I am curious what my landlord will do once the lockdown is over. He bought the building (in a parcel of three tenements on a corner lot) for $11 million last year. He drove out the nail shop downstairs. He drove out most of the market-rate tenants. He has abided the psycho store owner who has a history of harassing the tenants, turning off our power, our water, banging on our doors. The landlord has not bothered to restore our cooking gas (shut off since November 2018), but he did manage a gut renovation of some vacant apartments in our building shortly before the shutdown.
He is making the downstairs one-bedroom apartments just like mine into two-bedroom units. His blueprints designate space for a washing machine and a wine cooler as inducements for the $4,200 monthly rent we’ve heard he was anticipating. He caused those of us still here nothing but tsuris and coughing and light-headedness, our homes filled with dust and brutal racket, while maskless workers knocked down every wall in those apartments, sledgehammering every bit of old plaster, jackhammering the charming black-and-white tile floors in the halls. Lead? Asbestos? Our building went up in 1903. I complained to the Health Department for ourselves and the workers. Then the virus hit, the workers went home, and some of the violence of everyday life diminished, while taking a different, stranger form, the kind that gets headlines.
So . . . it’s a beautiful day.
For now, the renovators are gone and have been for weeks.
The air is clean.
We sleep at night.
We are not choking because of the landlord, at least.
We still have no gas, but our rents are cheap.
Our rents are cheap because long ago we fought for the chance to survive here.
Recklessly, I am buying a good bottle of gin and going out to find white lilacs today.

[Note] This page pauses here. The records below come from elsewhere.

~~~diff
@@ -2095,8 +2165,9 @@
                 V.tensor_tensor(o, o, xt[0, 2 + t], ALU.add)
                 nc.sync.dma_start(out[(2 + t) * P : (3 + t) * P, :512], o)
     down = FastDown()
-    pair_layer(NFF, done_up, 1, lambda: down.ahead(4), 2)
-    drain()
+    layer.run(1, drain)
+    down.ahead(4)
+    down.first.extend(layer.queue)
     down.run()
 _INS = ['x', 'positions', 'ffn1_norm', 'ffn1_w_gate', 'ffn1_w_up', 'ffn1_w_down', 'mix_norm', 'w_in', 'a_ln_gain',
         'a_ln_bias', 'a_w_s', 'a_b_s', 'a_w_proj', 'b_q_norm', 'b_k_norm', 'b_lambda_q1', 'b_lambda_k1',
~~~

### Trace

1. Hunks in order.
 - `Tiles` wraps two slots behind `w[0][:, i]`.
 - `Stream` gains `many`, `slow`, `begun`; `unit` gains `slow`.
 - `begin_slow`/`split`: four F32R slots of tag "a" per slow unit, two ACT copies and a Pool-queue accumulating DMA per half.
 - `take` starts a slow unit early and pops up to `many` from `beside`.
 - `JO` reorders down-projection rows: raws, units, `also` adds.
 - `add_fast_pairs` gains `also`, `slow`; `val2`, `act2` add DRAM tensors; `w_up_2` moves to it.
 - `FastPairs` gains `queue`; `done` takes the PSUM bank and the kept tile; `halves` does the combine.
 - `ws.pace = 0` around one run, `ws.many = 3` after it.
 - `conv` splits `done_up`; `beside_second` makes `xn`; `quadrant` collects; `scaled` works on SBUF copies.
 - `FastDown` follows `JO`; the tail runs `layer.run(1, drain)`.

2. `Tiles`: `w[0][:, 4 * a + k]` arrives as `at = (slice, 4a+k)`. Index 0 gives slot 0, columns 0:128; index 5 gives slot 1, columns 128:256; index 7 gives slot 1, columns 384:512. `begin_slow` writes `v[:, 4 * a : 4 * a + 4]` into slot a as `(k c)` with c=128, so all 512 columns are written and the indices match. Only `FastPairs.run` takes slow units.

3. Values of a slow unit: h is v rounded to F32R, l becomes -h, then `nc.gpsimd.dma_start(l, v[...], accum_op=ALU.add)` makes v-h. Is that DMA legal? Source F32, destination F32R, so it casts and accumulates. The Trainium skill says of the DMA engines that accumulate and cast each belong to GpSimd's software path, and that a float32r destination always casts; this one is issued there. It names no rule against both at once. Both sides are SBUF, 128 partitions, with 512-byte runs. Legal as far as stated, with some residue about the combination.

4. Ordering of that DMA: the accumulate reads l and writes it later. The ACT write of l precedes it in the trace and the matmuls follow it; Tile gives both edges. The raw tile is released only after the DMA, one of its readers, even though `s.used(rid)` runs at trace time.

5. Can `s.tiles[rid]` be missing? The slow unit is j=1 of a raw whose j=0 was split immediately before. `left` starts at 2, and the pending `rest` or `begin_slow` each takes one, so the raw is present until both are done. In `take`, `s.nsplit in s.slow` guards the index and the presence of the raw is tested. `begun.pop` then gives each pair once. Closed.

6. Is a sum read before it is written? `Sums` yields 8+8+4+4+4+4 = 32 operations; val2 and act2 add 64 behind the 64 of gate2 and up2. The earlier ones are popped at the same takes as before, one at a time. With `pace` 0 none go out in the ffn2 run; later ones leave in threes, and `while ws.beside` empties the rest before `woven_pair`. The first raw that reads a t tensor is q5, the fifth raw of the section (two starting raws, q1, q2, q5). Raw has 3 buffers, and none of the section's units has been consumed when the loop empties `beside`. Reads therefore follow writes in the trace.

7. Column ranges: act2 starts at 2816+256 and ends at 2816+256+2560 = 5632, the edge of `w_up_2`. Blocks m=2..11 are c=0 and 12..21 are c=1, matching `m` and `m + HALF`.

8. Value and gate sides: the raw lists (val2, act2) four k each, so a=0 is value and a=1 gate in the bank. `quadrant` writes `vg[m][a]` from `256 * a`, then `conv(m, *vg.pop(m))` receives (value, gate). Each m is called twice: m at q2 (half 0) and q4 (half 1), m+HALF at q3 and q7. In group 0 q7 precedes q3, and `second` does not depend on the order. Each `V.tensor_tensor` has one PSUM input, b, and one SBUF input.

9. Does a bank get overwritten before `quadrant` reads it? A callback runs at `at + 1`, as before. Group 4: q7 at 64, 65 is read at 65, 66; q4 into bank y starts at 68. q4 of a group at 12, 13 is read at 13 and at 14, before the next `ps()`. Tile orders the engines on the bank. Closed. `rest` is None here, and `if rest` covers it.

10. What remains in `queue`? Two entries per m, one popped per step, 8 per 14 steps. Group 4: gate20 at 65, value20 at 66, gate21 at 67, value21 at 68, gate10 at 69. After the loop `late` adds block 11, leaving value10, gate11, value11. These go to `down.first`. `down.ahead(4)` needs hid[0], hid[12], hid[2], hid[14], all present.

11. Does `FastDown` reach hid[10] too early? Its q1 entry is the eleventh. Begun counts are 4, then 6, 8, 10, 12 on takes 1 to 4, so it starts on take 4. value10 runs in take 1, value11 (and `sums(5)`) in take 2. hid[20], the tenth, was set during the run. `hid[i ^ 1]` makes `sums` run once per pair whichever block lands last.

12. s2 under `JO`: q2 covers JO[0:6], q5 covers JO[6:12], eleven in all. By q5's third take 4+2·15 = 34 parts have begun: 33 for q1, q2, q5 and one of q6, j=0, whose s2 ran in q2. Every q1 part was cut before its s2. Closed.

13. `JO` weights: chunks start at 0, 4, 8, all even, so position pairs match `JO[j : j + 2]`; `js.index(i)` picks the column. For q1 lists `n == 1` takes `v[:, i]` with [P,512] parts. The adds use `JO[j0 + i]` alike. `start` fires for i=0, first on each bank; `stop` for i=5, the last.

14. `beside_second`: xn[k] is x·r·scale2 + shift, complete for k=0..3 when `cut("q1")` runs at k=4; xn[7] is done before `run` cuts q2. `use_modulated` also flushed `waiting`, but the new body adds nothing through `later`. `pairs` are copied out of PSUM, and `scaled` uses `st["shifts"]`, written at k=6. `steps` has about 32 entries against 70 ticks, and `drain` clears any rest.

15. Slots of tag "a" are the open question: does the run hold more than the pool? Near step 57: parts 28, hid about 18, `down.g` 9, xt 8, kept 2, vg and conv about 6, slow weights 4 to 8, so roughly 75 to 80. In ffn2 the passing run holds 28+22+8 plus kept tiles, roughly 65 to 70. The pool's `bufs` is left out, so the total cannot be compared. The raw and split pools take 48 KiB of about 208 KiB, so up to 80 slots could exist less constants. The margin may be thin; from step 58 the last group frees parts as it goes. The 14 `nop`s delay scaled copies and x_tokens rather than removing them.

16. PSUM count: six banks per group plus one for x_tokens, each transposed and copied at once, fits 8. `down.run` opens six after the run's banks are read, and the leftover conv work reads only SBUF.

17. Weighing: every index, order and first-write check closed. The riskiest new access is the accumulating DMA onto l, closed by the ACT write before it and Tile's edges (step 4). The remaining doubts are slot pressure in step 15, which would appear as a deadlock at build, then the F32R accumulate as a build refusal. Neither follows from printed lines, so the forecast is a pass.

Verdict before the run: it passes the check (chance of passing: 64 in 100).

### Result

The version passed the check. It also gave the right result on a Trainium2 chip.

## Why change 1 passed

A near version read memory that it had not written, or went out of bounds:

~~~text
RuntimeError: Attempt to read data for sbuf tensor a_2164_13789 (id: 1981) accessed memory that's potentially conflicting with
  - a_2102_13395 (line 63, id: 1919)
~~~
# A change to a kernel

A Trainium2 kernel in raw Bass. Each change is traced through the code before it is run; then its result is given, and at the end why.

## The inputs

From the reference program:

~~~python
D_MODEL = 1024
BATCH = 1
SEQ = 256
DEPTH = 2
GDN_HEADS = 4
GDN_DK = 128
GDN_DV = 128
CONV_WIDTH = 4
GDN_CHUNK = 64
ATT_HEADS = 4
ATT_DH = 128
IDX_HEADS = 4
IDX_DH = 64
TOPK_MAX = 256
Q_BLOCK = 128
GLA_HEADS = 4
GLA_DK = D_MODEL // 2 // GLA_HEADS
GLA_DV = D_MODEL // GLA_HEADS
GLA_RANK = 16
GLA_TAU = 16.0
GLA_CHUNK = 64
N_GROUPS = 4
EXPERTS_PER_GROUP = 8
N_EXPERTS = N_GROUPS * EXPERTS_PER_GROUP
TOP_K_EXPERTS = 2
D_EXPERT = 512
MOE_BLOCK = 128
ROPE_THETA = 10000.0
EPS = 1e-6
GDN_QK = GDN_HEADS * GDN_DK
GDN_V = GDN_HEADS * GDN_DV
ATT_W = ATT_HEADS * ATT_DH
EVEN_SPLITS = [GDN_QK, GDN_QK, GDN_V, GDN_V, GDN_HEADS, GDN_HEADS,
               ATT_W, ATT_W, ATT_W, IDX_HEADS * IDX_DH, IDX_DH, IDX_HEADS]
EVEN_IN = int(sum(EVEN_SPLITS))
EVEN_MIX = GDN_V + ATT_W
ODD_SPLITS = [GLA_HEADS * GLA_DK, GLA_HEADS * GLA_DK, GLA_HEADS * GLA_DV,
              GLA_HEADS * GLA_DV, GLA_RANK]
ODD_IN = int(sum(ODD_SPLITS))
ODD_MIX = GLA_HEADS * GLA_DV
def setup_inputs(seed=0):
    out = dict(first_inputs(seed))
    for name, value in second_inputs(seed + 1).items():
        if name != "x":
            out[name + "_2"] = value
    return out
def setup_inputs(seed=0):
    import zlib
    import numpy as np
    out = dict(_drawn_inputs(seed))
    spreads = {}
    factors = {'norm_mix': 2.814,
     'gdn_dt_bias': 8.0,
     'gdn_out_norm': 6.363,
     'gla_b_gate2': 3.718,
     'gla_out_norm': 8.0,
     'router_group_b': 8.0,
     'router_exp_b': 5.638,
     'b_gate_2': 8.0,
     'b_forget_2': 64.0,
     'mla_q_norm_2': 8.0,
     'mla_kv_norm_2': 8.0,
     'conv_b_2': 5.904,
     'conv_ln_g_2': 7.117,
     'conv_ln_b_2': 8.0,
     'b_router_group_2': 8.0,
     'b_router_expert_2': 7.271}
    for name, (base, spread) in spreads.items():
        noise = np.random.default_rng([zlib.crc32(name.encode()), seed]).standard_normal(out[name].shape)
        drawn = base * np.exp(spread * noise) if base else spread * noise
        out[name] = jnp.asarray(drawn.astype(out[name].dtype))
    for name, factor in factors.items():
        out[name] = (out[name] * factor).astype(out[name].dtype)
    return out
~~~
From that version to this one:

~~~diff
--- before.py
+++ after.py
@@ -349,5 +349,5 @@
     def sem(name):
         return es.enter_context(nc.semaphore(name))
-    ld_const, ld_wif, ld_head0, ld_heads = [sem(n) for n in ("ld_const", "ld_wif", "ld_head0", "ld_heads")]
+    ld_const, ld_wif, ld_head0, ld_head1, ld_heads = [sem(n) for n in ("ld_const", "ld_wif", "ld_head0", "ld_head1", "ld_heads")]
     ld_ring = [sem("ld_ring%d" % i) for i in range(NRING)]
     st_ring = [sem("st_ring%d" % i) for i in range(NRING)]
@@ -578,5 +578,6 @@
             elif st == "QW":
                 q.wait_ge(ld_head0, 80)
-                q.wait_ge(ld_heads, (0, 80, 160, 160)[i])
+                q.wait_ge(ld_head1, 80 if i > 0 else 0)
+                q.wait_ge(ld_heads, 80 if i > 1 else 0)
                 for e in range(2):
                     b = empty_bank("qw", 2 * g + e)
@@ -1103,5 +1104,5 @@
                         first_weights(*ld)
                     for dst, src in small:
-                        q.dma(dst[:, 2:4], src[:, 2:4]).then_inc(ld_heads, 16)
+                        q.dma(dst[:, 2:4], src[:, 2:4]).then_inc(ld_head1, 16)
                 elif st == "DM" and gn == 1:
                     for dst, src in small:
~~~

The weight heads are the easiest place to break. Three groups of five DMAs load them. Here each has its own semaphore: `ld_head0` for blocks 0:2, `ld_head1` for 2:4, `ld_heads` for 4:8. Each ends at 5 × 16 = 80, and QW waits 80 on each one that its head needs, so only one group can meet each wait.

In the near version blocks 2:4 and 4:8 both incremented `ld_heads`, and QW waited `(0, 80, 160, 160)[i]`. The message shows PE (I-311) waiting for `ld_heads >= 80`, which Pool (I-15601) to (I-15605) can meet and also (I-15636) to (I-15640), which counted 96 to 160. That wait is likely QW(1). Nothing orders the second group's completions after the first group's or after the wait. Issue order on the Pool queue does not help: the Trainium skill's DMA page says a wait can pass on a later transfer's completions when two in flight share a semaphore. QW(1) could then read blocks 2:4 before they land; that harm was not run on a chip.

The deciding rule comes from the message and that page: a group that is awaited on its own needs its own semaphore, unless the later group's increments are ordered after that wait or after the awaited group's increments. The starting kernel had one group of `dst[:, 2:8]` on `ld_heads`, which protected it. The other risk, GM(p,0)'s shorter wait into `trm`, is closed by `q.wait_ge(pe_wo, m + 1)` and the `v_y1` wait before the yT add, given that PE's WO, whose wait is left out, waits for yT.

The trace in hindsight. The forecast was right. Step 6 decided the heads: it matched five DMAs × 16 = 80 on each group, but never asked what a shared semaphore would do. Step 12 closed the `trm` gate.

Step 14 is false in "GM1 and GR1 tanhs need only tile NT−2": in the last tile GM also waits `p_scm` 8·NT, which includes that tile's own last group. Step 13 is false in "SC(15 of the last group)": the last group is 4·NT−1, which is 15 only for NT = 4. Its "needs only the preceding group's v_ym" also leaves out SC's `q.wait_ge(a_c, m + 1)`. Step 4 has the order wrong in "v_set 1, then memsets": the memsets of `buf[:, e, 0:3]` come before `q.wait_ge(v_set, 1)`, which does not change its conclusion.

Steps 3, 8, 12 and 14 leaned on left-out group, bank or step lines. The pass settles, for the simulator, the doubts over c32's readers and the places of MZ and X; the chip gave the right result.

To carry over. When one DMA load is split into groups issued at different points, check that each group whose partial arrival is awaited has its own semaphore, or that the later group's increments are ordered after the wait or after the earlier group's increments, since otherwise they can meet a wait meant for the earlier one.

I expect the whirlwind, later and for a long time, but we love life while we can.
Coda: Grief strikes suddenly or drags its feet. I wrote this in late April. As May blew in, our independent pharmacist, Ali Yasin, died of the virus. First his lungs, then his kidneys, then his heart stopped. He was the kindest, wisest counselor many of us had. The sky was the color of steel today, and sleet rained down.
JoAnn Wypijewski, a journalist in New York, has been involved with a housing justice organization, Good Old Lower East Side, since 1981. Her book What We Don’t Talk About When We Talk About #MeToo: Essays on Sex, Authority & the Mess of Life is forthcoming from Verso.